Name | Accounting-VDOM-to-Sales-VDOM |
Incoming Interface | AccountVlnk |
Outgoing Interface | SalesVlnk |
Source Address | AccountingManagement |
Destination Address | SalesManagement |
Schedule | always |
Service | AccountingSalesServices |
Action | ACCEPT |
Log Allowed Traffic | enabled |
To configure the firewall policy between Sales and Accounting on the management VDOM - CLI:
config vdom
edit root
config system firewall policy
edit 9
set name "Sales-VDOM-to-Accounting-VDOM"
set srcintf SalesVlnk
set srcaddr SalesManagement
set dstintf AccountVlnk
set dstaddr AccountManagement
set schedule always
set service AccountingSalesServices
set action accept
set logtraffic enable
next
edit 10
set name "Accounting-VDOM-to-Sales-VDOM"
set srcintf AccountVlnk
set srcaddr AccountManagement
set dstintf SalesVlnk
set dstaddr SalesManagement
set schedule always
set service AccountingSalesServices
set action accept
set logtraffic enable
end
end
Testing the configuration
Once the inter-VDOM routing has been configured, tests must be conducted to confirm proper operation. If there are any problems, use the troubleshooting tips to resolve them.
This section includes the following topics:
Testing connectivity
Testing connectivity ensures that physical networking connections as well as FortiGate unit interface configurations, including firewall policies, are properly configured.

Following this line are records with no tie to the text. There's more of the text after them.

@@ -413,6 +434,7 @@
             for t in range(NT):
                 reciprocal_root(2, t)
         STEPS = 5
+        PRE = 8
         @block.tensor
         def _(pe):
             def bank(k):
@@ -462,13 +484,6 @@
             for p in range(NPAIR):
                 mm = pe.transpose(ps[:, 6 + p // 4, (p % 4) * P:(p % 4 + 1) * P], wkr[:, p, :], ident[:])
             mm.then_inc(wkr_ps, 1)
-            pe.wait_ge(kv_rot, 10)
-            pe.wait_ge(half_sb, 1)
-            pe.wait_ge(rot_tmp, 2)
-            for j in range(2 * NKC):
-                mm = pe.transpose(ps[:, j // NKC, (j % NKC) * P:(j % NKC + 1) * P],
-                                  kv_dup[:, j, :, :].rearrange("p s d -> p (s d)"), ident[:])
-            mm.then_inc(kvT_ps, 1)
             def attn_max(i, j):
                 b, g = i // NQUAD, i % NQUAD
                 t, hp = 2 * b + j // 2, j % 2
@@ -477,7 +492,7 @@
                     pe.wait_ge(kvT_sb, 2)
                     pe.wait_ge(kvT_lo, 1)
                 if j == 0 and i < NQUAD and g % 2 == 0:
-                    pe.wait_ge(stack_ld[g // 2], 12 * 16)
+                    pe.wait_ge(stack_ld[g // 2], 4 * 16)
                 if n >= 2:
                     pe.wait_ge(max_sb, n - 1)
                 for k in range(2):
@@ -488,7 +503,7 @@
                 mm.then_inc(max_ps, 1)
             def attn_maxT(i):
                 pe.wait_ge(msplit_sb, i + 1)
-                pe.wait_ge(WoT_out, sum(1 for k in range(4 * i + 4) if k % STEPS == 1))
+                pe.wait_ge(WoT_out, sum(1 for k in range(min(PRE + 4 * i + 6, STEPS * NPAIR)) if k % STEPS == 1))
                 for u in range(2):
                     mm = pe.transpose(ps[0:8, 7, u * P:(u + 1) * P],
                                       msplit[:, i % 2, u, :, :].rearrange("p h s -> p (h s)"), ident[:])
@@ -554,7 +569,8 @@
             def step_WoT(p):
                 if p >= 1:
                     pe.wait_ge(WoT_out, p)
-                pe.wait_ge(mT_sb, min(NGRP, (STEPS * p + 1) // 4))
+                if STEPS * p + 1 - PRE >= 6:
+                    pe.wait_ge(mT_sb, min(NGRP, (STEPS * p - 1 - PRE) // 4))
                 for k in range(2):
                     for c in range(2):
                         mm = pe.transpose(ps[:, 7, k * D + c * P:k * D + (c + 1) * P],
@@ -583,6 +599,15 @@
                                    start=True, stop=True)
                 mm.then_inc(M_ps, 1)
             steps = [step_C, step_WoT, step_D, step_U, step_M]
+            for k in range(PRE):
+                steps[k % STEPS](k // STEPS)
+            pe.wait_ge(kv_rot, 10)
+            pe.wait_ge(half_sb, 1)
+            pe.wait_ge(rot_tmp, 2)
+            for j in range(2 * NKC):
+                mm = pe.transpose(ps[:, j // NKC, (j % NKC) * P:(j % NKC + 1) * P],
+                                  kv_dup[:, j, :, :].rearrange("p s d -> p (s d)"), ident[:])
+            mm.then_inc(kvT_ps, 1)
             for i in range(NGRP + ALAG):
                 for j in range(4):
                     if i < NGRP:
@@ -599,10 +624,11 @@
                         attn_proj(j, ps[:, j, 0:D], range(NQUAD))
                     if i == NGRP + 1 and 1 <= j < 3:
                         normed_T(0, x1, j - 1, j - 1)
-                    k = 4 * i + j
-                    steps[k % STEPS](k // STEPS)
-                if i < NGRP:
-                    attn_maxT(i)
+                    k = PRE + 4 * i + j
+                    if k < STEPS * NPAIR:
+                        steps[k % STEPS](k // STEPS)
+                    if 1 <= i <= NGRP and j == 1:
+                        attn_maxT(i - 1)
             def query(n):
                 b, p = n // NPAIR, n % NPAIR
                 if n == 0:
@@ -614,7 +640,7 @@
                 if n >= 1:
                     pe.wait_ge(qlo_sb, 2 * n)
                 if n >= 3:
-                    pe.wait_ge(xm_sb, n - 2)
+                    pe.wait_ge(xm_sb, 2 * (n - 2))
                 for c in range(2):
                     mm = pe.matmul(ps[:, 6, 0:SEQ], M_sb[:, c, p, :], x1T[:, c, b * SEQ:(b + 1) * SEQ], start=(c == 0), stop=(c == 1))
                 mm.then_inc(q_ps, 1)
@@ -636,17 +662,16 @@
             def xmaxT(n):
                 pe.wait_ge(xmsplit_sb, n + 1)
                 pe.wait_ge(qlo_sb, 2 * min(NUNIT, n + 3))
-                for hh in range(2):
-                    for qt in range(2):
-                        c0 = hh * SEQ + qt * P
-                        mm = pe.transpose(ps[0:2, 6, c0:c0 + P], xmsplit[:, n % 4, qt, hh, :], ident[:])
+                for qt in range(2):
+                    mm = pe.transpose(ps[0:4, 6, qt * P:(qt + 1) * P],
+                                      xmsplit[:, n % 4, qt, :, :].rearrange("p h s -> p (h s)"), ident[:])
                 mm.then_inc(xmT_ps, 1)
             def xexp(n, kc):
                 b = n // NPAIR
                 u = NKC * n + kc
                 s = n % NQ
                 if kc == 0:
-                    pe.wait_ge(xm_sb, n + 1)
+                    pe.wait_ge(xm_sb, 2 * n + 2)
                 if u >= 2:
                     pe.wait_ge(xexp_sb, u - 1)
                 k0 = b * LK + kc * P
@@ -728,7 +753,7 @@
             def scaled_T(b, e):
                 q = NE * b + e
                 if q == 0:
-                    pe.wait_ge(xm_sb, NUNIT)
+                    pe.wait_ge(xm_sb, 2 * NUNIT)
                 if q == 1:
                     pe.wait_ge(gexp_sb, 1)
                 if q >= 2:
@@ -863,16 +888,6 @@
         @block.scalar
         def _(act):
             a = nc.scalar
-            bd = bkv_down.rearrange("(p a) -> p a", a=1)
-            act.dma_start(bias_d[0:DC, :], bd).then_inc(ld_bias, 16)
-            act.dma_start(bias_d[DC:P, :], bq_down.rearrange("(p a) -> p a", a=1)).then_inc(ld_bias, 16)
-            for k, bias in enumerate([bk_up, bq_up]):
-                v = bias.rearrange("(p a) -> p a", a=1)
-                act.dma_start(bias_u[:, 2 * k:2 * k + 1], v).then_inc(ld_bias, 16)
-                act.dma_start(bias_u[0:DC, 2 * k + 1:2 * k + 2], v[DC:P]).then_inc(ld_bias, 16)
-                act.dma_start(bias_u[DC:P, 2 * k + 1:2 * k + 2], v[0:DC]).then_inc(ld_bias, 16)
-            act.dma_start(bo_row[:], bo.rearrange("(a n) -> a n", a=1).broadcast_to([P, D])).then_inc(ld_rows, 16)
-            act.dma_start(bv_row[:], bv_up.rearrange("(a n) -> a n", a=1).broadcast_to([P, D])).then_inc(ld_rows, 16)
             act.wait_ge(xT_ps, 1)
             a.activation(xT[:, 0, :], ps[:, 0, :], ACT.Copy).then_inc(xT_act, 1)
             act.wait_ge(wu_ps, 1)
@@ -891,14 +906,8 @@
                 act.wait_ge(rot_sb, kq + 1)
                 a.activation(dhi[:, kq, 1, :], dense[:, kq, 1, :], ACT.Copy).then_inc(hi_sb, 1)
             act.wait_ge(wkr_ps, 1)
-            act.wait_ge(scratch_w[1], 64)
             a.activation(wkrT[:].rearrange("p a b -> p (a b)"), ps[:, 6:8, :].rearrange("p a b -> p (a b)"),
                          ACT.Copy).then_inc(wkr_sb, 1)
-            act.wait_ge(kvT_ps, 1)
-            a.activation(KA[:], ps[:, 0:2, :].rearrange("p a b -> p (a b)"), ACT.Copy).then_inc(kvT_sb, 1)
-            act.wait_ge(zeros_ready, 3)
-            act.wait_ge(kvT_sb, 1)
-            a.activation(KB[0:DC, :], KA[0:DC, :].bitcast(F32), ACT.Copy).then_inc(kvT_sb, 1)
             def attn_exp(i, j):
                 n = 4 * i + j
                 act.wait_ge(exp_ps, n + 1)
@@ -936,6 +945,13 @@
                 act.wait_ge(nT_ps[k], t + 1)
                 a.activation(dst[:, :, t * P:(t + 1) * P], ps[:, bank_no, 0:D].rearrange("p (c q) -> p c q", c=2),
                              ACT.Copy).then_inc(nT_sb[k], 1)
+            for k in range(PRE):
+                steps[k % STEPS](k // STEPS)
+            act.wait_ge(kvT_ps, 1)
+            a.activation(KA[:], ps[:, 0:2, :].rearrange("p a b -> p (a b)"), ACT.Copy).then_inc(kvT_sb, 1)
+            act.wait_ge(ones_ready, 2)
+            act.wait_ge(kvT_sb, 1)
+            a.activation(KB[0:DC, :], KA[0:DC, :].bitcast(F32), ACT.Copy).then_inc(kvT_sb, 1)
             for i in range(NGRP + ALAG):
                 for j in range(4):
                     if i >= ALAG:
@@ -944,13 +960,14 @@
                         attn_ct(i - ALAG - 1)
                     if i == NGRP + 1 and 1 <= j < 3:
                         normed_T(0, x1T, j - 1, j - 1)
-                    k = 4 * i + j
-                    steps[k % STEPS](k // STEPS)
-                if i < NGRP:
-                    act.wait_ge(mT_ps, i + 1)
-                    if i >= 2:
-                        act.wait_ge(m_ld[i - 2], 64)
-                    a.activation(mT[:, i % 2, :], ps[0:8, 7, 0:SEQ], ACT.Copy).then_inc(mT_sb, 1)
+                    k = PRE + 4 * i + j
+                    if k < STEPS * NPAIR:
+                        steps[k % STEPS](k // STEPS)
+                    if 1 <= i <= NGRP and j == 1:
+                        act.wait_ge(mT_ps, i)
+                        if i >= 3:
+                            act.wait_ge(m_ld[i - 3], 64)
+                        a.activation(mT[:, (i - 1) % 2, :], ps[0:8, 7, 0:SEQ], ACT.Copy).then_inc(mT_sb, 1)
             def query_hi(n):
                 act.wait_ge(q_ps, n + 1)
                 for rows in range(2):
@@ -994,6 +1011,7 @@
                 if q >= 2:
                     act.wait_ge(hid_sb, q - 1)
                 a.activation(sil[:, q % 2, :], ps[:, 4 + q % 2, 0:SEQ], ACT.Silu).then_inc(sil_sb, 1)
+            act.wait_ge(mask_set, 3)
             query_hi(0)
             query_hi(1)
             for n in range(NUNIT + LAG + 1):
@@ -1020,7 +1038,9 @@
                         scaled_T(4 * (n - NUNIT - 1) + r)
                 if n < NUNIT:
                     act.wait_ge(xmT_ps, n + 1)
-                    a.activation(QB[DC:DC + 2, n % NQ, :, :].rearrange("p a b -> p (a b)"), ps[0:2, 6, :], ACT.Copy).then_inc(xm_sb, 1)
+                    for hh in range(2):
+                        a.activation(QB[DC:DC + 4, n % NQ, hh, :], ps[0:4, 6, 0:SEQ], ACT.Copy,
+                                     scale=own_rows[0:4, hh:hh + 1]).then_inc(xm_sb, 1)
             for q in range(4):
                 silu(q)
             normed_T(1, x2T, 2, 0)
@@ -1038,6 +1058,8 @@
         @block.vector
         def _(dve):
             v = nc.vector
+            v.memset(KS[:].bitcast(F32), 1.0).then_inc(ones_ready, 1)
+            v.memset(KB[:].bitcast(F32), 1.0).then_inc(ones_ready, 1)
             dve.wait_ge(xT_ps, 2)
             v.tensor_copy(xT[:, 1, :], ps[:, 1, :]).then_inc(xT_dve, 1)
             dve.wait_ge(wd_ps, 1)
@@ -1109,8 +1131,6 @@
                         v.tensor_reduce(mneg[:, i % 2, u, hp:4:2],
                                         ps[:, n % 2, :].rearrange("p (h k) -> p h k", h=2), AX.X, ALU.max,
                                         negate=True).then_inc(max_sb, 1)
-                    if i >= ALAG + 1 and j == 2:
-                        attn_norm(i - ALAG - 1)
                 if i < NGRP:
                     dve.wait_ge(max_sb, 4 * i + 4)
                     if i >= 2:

The easiest way to test connectivity is to use the ping
and traceroute
commands to confirm the connectivity of different routes on the network. Include testing:
- from AccountingLocal to Internet
- from Internet to AccountingLocal
- from SalesLocal to Internet
- from Internet to SalesLocal
- from AccountingLocal to SalesLocal.
When using the commands on a Windows computer, go to a command line prompt and enter either ping <IP address>
or tracert <IP address>
.
When using the commands on a FortiGate unit, go to the CLI and enter either exec ping <IP address>
or exec traceroute <IP address>.
Troubleshooting Tips
When there are problems with connectivity, the following troubleshooting tips will help resolve the issues.

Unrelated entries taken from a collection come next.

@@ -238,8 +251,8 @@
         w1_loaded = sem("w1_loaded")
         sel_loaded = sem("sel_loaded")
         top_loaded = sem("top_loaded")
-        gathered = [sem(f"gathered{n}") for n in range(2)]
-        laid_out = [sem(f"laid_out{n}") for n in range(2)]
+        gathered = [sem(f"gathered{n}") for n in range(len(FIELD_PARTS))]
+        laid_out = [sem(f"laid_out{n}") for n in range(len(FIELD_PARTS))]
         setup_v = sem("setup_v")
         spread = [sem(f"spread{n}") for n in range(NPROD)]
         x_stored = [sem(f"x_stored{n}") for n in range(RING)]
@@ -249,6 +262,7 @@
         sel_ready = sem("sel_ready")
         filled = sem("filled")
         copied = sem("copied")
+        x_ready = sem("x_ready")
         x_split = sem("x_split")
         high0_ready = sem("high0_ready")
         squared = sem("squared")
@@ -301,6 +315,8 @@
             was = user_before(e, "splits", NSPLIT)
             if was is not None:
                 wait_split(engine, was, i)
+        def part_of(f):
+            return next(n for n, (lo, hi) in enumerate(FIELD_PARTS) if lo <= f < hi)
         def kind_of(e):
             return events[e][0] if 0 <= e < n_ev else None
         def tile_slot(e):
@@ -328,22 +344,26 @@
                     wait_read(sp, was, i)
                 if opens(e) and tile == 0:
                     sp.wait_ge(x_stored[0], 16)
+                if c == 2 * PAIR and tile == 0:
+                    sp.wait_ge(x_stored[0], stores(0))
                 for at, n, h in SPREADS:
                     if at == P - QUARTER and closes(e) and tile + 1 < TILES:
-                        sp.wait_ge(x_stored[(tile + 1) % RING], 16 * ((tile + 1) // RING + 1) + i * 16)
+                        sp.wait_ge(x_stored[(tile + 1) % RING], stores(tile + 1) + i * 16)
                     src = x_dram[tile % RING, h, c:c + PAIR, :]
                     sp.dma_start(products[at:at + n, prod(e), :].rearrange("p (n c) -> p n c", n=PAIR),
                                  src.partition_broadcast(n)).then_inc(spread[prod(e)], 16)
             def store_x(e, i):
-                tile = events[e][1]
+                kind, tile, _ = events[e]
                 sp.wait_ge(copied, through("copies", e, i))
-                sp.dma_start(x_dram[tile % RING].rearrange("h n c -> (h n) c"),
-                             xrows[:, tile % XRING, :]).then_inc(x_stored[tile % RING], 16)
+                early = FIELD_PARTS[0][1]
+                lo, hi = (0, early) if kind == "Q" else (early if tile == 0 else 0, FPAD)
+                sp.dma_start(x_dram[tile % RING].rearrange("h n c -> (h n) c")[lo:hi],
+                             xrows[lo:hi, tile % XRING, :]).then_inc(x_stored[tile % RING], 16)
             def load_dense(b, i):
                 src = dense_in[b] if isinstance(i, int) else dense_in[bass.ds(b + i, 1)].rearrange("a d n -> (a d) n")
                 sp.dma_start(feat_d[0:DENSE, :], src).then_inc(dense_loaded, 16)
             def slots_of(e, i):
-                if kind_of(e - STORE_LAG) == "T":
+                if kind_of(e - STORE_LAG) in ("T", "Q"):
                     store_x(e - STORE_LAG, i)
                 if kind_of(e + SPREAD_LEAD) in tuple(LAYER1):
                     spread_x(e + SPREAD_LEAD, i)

- If a multiple hop test, such as traceroute, is not successful then reduce it to a single hop to simplify the test. Test each link of the path to see which hop is down. If all hops are up, check the FortiGate unit policies to ensure they allow basic traffic to flow as expected.
- If ping does not work, confirm that the FortiGate unit interfaces have Ping enabled and also ensure Ping is enabled in the firewall policies. Otherwise the Ping traffic will be blocked.

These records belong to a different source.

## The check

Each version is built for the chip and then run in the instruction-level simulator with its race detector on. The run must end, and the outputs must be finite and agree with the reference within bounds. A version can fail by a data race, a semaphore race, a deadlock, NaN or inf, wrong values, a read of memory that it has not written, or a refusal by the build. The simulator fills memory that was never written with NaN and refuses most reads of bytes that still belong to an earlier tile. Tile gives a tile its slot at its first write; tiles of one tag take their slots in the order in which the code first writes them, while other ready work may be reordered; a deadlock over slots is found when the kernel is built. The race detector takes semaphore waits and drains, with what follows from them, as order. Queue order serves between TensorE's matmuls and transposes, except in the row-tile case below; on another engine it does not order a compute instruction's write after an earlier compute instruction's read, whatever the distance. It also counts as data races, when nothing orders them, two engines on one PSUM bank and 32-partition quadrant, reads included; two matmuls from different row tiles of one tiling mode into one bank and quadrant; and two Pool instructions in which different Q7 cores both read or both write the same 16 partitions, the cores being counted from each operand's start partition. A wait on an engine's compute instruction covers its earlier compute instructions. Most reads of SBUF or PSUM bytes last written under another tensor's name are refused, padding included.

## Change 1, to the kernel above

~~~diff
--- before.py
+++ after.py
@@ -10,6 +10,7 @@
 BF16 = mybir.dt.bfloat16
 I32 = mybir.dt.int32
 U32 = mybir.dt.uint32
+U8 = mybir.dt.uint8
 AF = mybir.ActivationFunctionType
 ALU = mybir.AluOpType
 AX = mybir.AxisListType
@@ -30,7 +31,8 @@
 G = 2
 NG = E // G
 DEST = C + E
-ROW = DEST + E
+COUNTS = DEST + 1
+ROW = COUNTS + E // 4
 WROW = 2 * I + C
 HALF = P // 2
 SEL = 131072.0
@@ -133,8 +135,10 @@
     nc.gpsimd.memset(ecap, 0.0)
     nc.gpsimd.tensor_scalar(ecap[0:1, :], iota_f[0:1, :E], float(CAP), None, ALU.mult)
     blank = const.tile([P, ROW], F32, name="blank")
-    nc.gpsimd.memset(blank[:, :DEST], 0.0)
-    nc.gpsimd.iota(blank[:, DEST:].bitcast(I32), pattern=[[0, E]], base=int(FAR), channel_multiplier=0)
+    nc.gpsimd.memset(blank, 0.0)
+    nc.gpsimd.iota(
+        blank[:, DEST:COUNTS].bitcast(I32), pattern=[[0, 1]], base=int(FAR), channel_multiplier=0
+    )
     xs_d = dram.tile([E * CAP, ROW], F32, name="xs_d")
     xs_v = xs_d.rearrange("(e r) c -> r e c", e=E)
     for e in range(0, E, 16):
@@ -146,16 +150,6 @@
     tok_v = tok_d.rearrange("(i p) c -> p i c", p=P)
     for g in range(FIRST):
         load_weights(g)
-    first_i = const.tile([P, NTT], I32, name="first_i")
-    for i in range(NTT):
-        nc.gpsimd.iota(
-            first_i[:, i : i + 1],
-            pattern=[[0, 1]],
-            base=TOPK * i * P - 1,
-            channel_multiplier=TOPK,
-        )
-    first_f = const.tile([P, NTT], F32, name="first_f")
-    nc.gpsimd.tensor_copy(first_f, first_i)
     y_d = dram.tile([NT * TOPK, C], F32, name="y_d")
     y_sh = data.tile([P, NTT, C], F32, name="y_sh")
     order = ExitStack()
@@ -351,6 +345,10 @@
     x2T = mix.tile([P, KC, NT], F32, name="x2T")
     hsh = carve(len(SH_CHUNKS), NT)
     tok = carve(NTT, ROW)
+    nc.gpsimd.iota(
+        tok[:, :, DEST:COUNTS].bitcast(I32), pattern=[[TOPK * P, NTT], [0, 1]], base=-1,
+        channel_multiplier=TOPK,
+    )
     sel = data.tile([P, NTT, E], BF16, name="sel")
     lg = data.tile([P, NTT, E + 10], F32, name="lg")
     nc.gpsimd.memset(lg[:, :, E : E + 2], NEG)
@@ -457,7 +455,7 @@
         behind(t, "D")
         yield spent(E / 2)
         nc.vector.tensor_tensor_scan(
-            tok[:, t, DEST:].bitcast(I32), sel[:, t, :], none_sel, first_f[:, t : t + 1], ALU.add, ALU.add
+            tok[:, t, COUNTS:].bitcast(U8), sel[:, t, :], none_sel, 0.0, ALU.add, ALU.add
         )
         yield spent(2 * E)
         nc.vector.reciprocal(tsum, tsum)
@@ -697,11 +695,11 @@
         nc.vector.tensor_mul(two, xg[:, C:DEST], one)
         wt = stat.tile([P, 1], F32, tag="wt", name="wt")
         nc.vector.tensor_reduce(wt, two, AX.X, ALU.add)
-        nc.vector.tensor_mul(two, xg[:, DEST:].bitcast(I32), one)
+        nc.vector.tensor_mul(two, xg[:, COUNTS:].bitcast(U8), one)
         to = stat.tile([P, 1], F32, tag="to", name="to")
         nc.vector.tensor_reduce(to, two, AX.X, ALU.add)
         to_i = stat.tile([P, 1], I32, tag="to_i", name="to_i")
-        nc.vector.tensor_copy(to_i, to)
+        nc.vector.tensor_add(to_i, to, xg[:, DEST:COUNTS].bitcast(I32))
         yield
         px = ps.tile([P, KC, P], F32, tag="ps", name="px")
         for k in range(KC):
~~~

- If one protocol does not work but others do work, check the FortiGate unit firewall policies for that one protocol to ensure it is allowed.
- If there are unexplained connectivity problems, check the local computer to ensure it does not have a software firewall running that may be blocking traffic. MS Windows computers have a firewall running by default that can cause problems.
For additional troubleshooting, see Troubleshooting Virtual Domains.